Requirement:
Lines that contain "touches": how many are there in the listing below? Answer with a number and nothing more.

--*--

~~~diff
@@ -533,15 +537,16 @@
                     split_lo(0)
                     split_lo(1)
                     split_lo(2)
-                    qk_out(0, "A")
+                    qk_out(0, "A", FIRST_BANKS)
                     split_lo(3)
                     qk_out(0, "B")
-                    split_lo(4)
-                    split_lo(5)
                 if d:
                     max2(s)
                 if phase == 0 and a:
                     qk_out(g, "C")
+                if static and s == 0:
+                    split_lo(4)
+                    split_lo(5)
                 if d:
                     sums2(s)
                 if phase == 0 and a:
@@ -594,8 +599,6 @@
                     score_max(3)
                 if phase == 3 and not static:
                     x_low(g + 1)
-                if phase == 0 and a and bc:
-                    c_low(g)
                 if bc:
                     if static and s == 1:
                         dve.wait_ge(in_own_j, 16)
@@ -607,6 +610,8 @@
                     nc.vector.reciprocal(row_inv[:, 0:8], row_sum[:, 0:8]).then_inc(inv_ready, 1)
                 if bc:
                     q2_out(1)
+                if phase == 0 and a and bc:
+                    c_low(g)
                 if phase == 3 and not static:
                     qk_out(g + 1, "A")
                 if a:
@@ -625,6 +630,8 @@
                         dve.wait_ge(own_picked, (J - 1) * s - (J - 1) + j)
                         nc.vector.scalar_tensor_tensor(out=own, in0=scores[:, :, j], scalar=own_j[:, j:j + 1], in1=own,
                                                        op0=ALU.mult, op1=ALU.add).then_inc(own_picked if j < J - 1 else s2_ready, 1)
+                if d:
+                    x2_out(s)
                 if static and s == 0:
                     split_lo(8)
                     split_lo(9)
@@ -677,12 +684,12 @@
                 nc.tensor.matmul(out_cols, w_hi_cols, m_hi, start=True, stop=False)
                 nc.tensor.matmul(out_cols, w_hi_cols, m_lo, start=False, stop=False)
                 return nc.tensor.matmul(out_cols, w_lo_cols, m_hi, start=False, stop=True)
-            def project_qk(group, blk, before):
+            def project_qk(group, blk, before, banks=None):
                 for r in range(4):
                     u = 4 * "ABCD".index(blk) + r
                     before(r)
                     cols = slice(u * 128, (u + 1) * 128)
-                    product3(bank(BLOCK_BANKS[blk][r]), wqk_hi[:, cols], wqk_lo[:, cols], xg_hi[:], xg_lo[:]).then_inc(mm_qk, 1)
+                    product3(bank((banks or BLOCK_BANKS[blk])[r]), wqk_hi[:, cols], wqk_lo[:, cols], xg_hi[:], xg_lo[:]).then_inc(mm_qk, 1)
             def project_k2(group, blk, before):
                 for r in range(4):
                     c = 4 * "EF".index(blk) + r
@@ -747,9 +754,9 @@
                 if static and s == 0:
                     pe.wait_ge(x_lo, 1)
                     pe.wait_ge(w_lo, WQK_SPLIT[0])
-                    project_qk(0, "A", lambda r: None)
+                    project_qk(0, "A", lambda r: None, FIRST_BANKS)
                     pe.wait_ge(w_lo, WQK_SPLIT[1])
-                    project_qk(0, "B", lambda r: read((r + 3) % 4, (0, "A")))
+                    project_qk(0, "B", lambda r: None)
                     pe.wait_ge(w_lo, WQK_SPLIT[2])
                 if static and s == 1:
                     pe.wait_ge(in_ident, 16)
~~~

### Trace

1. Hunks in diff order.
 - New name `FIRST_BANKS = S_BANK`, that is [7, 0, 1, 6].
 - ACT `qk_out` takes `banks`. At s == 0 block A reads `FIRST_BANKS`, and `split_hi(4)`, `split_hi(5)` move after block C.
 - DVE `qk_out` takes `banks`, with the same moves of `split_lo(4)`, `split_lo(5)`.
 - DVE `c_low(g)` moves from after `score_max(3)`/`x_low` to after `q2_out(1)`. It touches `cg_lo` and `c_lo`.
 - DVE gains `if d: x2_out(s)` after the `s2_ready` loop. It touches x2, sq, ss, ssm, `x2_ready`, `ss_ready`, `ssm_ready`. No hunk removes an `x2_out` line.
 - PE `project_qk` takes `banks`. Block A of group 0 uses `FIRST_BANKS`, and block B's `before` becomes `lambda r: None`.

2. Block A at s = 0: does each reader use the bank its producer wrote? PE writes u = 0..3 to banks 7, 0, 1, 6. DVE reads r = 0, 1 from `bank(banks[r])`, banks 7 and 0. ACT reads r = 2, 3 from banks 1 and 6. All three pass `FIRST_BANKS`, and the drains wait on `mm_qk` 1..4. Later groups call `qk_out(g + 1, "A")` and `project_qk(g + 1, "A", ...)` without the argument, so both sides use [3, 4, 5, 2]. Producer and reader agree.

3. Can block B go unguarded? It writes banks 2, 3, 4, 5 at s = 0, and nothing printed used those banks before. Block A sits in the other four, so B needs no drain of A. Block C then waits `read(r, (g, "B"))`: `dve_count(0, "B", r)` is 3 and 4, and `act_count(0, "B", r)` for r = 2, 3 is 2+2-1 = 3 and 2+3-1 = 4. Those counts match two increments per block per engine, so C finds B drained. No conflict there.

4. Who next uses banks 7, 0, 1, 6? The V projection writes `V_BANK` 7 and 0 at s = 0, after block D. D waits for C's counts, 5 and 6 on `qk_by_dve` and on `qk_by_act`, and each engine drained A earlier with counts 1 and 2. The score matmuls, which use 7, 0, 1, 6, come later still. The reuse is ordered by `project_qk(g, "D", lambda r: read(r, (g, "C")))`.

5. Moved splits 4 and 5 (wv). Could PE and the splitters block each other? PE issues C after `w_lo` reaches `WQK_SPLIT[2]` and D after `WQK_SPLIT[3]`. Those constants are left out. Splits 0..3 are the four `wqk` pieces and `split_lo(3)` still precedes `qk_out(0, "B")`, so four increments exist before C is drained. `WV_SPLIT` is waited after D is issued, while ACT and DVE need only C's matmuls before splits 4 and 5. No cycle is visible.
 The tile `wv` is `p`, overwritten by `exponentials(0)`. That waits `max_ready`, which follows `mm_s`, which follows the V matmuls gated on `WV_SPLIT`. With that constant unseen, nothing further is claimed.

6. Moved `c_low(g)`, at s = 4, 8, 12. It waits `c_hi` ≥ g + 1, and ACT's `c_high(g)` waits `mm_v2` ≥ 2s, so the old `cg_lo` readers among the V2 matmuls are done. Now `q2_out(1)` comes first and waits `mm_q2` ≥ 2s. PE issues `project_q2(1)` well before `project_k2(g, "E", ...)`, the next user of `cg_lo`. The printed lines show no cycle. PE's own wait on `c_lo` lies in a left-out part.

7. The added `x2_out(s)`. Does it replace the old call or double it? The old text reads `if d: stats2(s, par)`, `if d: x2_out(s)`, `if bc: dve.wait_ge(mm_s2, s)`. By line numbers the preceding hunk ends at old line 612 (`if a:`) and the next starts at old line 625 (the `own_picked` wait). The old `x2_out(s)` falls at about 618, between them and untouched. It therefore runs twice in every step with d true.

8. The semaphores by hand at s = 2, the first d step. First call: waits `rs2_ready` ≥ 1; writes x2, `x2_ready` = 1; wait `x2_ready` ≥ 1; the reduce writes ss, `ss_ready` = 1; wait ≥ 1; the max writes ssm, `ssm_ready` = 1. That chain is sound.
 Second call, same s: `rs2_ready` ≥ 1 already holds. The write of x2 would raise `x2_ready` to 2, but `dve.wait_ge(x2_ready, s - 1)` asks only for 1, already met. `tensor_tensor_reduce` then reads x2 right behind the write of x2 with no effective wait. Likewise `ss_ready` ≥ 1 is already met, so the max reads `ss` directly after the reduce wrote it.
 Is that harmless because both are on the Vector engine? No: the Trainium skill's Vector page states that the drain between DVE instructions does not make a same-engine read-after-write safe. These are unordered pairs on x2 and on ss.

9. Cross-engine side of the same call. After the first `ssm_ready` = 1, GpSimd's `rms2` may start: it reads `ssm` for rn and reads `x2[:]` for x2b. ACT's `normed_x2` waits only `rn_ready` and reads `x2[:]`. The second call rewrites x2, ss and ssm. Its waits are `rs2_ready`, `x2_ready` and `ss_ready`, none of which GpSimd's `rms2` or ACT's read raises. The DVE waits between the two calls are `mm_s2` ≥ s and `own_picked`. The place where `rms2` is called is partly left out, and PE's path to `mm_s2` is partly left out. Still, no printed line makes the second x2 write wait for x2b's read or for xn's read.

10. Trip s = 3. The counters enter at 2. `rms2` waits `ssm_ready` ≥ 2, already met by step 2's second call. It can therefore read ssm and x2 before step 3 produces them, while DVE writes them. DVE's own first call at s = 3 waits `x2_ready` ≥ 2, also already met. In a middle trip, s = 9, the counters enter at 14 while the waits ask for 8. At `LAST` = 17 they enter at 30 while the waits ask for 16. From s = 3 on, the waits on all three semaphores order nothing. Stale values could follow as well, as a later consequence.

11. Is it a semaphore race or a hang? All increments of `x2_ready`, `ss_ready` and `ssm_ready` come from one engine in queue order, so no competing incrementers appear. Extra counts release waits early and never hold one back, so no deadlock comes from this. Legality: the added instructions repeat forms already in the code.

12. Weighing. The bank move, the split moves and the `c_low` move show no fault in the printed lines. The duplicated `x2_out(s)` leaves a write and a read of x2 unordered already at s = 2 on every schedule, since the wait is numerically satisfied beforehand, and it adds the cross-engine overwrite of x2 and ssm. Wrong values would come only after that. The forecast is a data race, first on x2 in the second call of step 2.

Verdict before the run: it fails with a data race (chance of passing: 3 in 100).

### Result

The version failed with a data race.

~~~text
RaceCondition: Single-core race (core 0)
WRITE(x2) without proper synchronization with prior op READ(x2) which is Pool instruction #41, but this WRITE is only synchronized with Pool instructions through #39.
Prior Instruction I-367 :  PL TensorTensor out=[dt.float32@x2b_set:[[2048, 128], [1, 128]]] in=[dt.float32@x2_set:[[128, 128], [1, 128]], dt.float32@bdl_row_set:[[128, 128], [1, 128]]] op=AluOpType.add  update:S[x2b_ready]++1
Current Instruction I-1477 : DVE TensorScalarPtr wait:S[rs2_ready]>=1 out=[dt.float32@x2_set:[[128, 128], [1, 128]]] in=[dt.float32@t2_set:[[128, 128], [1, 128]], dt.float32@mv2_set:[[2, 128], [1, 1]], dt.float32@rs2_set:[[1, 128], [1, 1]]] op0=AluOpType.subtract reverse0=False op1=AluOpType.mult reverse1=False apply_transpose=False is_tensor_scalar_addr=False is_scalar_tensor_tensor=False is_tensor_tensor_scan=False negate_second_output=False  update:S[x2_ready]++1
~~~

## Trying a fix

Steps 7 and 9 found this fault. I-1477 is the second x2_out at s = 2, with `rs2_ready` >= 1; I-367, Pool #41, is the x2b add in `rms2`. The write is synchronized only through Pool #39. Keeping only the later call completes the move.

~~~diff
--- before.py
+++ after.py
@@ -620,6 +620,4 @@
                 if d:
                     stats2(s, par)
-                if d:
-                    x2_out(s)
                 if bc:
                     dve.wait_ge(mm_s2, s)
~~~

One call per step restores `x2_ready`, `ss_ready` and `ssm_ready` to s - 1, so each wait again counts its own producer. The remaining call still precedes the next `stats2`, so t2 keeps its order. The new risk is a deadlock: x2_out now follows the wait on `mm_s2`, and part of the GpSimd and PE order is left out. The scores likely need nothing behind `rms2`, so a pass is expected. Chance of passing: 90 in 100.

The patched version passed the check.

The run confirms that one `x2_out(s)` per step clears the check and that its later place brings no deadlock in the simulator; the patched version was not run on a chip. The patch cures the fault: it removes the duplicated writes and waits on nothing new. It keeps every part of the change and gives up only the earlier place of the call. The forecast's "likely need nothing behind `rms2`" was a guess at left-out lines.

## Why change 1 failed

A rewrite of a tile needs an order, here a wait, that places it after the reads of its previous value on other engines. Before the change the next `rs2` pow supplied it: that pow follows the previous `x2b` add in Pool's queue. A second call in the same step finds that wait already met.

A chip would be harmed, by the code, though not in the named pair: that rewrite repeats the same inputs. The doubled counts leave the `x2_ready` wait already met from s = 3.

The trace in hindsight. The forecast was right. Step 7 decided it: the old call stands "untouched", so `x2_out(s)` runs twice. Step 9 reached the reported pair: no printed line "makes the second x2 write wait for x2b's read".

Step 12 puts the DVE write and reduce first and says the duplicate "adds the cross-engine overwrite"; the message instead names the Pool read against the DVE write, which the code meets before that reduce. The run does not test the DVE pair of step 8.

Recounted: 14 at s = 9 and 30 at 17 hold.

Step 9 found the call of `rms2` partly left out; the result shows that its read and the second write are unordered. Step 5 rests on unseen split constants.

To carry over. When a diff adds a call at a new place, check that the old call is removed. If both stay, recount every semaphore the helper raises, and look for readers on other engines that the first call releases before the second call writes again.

--*--

Exercise response:
2